» **THE PROBLEM**: Your task is to find every line in the records that holds the string "covers" and copy it.

──────── DATA FOR THE TASK

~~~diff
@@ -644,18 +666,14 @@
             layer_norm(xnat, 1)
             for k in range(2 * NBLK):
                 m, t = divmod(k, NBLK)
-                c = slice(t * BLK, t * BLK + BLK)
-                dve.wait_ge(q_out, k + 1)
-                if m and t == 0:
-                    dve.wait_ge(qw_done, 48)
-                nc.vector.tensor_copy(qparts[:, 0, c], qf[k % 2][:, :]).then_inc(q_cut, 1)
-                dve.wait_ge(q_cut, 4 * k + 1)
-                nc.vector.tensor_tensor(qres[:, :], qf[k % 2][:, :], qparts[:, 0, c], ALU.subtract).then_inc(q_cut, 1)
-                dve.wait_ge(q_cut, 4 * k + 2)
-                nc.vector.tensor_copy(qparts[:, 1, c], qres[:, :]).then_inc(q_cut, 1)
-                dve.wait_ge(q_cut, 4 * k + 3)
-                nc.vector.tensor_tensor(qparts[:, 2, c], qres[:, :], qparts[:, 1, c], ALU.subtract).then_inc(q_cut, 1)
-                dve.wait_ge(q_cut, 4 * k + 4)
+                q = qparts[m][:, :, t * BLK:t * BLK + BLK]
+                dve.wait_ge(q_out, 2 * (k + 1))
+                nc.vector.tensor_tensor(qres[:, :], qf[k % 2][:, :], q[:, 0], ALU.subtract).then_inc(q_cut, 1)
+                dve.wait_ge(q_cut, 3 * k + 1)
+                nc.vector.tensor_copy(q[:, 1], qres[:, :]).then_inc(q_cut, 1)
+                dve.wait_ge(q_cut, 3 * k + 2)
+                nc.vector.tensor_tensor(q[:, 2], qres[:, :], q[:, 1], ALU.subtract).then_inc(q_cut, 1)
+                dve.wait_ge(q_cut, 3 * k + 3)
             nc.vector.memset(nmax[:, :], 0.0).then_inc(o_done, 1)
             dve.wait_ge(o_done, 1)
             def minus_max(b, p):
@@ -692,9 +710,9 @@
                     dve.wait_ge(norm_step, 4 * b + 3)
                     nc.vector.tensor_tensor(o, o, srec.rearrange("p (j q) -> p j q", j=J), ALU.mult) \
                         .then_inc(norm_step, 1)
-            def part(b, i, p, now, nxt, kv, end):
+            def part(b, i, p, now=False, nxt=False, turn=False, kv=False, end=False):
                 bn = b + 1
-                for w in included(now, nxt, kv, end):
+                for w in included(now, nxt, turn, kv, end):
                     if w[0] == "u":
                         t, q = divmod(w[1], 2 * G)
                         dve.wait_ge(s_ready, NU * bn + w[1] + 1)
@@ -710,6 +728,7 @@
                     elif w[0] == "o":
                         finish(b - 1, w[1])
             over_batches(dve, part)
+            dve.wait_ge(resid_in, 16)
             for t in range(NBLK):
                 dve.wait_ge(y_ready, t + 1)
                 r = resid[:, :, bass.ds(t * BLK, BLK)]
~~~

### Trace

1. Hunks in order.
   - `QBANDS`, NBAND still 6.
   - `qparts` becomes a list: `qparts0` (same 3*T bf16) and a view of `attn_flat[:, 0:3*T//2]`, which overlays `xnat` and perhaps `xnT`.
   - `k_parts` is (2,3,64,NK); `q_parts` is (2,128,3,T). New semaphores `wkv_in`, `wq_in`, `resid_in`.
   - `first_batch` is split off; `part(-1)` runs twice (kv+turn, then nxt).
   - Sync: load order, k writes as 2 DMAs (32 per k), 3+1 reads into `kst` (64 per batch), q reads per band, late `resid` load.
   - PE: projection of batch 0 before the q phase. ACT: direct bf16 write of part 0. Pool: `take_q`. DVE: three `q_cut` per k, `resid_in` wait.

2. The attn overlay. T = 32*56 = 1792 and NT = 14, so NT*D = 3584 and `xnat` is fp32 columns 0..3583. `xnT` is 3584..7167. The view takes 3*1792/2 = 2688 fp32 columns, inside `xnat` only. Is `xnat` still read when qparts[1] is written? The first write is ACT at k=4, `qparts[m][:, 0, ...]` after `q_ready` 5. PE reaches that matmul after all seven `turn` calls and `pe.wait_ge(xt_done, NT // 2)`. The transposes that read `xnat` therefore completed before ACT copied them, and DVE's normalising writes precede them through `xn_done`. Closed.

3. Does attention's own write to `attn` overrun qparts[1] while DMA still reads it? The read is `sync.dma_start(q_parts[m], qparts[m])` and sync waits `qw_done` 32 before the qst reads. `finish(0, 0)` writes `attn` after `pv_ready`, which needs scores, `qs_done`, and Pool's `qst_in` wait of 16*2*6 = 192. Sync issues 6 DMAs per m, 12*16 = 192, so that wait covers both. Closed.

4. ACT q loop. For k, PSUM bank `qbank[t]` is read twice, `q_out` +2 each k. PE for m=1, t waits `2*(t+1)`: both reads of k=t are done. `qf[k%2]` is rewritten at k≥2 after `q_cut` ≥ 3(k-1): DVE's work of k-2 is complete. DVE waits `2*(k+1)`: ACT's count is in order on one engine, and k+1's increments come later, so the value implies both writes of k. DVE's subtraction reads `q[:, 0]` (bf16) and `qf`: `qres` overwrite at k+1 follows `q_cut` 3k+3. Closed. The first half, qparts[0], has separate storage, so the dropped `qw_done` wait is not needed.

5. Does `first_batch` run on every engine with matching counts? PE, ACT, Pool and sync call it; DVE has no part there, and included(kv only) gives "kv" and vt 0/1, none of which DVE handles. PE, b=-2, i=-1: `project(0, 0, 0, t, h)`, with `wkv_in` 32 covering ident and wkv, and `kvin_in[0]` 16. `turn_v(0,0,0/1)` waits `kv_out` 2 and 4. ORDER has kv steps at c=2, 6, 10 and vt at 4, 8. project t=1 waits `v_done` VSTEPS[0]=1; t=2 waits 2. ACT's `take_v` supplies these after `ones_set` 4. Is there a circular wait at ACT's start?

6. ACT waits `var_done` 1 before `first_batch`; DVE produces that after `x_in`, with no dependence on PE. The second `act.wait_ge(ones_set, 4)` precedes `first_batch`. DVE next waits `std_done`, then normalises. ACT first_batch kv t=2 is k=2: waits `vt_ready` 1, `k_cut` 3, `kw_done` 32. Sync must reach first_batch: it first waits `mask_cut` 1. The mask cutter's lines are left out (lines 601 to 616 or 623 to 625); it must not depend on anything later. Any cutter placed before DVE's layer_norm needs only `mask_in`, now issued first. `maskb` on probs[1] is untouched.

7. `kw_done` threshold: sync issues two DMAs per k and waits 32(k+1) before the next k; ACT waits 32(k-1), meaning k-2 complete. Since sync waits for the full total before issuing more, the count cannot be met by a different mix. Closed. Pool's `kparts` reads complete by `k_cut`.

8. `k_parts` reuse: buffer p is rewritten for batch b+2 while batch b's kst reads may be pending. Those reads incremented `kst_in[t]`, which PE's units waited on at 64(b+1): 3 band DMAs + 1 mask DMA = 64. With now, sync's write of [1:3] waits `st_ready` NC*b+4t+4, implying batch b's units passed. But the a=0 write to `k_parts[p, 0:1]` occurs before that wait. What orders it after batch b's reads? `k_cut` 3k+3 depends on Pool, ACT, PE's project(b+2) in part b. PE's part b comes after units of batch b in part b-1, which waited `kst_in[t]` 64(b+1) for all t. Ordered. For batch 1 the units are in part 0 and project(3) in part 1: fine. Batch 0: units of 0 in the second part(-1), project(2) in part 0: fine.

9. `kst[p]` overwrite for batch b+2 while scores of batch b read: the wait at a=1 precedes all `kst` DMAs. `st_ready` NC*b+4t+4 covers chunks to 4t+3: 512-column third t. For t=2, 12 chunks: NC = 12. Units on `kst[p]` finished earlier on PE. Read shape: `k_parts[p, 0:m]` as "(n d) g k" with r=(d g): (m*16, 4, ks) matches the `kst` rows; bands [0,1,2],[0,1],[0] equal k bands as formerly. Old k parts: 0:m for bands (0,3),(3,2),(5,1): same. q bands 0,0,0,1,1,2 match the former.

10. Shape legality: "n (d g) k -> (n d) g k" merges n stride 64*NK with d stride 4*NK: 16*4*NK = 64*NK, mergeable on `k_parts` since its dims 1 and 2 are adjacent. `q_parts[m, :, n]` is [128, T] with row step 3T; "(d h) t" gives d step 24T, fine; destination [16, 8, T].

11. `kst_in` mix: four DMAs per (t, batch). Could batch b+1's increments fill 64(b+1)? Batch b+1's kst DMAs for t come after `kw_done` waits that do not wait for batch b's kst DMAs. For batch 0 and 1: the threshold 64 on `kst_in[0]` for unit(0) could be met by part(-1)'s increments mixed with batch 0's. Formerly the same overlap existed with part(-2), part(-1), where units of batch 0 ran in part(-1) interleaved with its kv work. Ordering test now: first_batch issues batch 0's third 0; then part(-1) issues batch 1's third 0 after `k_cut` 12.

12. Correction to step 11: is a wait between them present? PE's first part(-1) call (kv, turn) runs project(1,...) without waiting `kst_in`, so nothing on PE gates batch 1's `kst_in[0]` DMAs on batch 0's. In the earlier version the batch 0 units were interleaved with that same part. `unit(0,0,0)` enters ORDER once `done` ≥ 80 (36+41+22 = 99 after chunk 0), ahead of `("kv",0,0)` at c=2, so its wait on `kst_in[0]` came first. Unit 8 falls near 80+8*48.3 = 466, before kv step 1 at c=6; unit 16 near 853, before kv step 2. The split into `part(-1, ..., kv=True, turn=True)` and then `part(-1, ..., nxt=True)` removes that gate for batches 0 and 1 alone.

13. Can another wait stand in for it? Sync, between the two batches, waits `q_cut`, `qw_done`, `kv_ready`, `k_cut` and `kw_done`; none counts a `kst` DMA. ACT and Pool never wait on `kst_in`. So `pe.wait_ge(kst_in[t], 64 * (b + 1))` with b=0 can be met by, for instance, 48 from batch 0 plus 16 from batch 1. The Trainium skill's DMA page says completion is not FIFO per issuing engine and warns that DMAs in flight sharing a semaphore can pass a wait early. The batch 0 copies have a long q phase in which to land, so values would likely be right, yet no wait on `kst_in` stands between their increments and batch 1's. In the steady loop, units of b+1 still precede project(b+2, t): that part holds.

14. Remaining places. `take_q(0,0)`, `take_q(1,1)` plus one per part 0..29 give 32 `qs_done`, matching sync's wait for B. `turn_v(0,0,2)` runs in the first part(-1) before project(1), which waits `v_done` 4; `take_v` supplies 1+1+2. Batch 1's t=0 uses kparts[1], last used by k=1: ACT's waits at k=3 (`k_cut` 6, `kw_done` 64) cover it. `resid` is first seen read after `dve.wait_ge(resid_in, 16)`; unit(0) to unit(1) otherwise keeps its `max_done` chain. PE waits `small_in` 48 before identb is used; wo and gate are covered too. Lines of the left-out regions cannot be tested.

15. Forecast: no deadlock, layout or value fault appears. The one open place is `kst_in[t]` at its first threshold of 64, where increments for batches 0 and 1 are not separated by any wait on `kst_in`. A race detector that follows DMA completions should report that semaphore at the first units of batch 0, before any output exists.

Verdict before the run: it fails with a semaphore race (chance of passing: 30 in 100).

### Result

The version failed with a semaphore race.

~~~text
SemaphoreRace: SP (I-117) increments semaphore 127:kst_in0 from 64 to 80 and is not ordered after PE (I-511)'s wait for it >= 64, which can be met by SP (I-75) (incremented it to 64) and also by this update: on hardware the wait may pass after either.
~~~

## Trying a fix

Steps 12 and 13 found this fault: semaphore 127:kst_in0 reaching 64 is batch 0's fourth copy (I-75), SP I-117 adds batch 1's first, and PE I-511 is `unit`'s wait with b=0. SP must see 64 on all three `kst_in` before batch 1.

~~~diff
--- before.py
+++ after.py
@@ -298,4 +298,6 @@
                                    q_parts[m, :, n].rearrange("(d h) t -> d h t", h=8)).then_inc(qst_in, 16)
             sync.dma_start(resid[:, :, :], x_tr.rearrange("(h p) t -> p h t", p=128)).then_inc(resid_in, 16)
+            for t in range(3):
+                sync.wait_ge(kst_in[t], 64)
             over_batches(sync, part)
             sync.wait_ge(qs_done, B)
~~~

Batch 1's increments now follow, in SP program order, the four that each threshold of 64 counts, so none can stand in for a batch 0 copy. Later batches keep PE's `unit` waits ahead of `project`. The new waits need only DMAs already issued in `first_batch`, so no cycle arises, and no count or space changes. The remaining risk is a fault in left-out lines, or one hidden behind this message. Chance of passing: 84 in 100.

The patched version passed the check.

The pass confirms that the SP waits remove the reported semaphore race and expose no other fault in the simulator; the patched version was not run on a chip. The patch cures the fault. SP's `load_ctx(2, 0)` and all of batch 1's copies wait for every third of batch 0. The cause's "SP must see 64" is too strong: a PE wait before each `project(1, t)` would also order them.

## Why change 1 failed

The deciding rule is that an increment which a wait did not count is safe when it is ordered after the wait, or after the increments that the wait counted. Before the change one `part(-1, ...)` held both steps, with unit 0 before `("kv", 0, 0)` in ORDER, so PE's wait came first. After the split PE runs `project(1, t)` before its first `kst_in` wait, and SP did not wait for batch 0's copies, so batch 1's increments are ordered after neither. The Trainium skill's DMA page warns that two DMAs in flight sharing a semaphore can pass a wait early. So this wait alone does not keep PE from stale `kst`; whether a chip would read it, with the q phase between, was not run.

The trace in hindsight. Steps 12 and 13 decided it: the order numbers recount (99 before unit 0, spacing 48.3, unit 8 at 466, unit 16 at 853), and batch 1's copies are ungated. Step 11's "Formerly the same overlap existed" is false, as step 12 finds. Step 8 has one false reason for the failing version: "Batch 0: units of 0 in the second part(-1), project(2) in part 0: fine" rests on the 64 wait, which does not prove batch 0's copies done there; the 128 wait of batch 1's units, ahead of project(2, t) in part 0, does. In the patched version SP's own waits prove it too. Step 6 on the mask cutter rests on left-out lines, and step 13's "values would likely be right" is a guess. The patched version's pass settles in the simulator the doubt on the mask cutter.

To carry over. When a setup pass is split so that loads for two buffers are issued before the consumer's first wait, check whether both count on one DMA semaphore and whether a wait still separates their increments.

────────────────

» **RESPONSE TO THIS EXERCISE**:
3. Does attention's own write to `attn` overrun qparts[1] while DMA still reads it? The read is `sync.dma_start(q_parts[m], qparts[m])` and sync waits `qw_done` 32 before the qst reads. `finish(0, 0)` writes `attn` after `pv_ready`, which needs scores, `qs_done`, and Pool's `qst_in` wait of 16*2*6 = 192. Sync issues 6 DMAs per m, 12*16 = 192, so that wait covers both. Closed.
9. `kst[p]` overwrite for batch b+2 while scores of batch b read: the wait at a=1 precedes all `kst` DMAs. `st_ready` NC*b+4t+4 covers chunks to 4t+3: 512-column third t. For t=2, 12 chunks: NC = 12. Units on `kst[p]` finished earlier on PE. Read shape: `k_parts[p, 0:m]` as "(n d) g k" with r=(d g): (m*16, 4, ks) matches the `kst` rows; bands [0,1,2],[0,1],[0] equal k bands as formerly. Old k parts: 0:m for bands (0,3),(3,2),(5,1): same. q bands 0,0,0,1,1,2 match the former.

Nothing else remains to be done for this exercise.